Ma eventually understood, in her quiet way. She stopped mentioning marriages, started talking about my promotions instead. Papa proudly showed neighbours my LinkedIn updates.
Friends moved on—some married, some relocated. I travelled solo to Himachal one summer, found peace in mountain silence.
Yet every January, when fog blankets the city, memories return sharpest.
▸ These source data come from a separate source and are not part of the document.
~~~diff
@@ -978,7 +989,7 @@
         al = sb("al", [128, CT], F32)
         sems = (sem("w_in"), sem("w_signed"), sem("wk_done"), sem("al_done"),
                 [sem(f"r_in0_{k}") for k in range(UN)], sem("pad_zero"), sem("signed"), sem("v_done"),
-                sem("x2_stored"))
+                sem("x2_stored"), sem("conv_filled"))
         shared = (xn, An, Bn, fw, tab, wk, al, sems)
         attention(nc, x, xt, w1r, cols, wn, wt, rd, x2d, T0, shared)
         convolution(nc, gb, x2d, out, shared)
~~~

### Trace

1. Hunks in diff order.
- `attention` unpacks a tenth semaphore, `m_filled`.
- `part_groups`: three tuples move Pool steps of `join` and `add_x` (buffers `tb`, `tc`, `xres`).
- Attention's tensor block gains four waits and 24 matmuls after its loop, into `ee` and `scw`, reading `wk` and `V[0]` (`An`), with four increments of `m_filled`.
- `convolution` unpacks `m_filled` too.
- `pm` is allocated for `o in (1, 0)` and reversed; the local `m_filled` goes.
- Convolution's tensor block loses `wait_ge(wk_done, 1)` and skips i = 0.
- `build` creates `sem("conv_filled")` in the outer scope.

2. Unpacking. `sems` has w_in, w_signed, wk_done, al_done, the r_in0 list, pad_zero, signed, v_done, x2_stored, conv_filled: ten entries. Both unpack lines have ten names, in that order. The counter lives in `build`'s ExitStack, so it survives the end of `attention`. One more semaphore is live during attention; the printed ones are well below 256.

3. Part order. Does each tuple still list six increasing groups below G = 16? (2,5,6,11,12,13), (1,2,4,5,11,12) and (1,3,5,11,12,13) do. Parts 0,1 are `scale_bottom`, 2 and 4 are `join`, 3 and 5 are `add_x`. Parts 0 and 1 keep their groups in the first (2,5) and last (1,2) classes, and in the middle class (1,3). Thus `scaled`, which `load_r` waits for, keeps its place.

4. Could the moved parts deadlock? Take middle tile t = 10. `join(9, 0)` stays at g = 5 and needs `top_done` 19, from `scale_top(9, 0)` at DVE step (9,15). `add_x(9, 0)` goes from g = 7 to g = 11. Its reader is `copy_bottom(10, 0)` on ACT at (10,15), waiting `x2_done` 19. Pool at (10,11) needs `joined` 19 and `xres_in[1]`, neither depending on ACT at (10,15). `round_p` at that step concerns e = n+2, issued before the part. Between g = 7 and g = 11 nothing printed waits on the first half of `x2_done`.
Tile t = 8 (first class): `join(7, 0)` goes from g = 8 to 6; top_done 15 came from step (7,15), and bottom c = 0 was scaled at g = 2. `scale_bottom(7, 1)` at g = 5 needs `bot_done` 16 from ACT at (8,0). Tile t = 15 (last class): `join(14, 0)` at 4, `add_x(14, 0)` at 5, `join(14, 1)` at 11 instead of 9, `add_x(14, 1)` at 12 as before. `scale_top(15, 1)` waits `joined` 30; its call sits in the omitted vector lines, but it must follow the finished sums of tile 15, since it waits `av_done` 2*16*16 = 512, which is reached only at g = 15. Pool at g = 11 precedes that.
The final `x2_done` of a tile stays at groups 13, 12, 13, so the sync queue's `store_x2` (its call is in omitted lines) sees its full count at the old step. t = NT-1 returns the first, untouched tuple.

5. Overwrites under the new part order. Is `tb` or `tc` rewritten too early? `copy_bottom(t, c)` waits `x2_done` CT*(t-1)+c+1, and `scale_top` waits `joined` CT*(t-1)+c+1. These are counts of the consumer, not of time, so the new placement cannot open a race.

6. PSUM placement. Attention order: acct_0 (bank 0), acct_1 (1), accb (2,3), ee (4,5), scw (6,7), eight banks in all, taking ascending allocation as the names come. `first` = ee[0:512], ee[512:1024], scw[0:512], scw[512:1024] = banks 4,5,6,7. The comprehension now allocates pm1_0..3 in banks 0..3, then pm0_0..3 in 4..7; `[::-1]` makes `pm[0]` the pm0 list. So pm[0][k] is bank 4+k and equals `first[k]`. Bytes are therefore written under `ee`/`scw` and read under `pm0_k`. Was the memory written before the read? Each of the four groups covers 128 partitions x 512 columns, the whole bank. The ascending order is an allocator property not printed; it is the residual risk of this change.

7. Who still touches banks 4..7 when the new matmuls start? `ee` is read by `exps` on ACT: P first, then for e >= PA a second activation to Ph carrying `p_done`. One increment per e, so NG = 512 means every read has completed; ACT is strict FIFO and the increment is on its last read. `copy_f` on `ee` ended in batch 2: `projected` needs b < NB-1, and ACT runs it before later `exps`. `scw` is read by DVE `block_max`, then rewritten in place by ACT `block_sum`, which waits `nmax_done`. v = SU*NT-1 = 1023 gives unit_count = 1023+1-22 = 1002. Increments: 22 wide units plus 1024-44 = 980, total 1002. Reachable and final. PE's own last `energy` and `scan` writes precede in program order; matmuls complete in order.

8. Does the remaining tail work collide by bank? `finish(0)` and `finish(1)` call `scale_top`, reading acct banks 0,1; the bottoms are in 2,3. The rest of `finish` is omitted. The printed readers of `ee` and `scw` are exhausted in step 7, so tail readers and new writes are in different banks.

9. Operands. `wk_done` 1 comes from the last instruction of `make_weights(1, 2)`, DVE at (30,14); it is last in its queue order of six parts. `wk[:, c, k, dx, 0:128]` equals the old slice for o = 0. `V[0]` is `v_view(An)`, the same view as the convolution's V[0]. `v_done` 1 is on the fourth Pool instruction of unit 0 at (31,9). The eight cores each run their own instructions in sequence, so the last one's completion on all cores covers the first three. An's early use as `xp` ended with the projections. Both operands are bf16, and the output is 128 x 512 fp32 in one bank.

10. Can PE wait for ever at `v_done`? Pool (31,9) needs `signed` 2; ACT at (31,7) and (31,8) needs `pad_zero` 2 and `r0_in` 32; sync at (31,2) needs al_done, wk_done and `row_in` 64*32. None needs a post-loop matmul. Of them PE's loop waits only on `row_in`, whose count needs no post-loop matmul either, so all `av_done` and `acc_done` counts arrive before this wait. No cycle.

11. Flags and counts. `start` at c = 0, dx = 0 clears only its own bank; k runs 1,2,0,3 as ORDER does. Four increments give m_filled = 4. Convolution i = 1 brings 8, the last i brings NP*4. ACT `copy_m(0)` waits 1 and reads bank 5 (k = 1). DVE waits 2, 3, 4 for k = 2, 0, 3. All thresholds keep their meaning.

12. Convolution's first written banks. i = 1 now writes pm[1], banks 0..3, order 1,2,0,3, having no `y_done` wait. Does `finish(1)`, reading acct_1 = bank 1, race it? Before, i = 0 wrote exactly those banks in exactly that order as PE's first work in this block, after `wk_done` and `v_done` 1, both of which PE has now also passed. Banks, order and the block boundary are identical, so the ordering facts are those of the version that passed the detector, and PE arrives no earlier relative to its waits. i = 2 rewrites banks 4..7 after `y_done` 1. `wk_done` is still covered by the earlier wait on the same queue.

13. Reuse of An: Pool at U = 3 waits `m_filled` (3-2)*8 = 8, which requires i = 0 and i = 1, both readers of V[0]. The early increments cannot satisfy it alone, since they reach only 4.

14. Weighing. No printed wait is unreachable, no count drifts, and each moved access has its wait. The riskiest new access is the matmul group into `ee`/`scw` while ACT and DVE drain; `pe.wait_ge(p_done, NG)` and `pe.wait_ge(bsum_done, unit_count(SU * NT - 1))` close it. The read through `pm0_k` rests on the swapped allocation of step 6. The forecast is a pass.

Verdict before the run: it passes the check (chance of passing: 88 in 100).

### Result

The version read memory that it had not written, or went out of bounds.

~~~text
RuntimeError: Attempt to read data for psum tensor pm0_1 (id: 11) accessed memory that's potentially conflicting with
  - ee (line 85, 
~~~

I avoid CP cafés, walk faster past Lodhi Gardens.
Love changes you, even when it ends.
It taught me to value small moments—shared earphones on long rides, laughter over bad office canteen food, the comfort of someone understanding your silences.
It taught me strength—to choose peace over pain, duty over desire, without regret.
Because regret would mean denying how beautiful it was.
And it was beautiful.
This emotional love story wasn’t meant for forever. It was meant to remind me what my heart is capable of feeling.
So I carry it gently.
Like a favourite song I no longer play loudly, but still know every word.
Like the faint scent of rain on a black umbrella.
Like Arjun’s smile across a crowded metro coach.
Gone, but always there.
In the rush of Delhi life, that’s enough.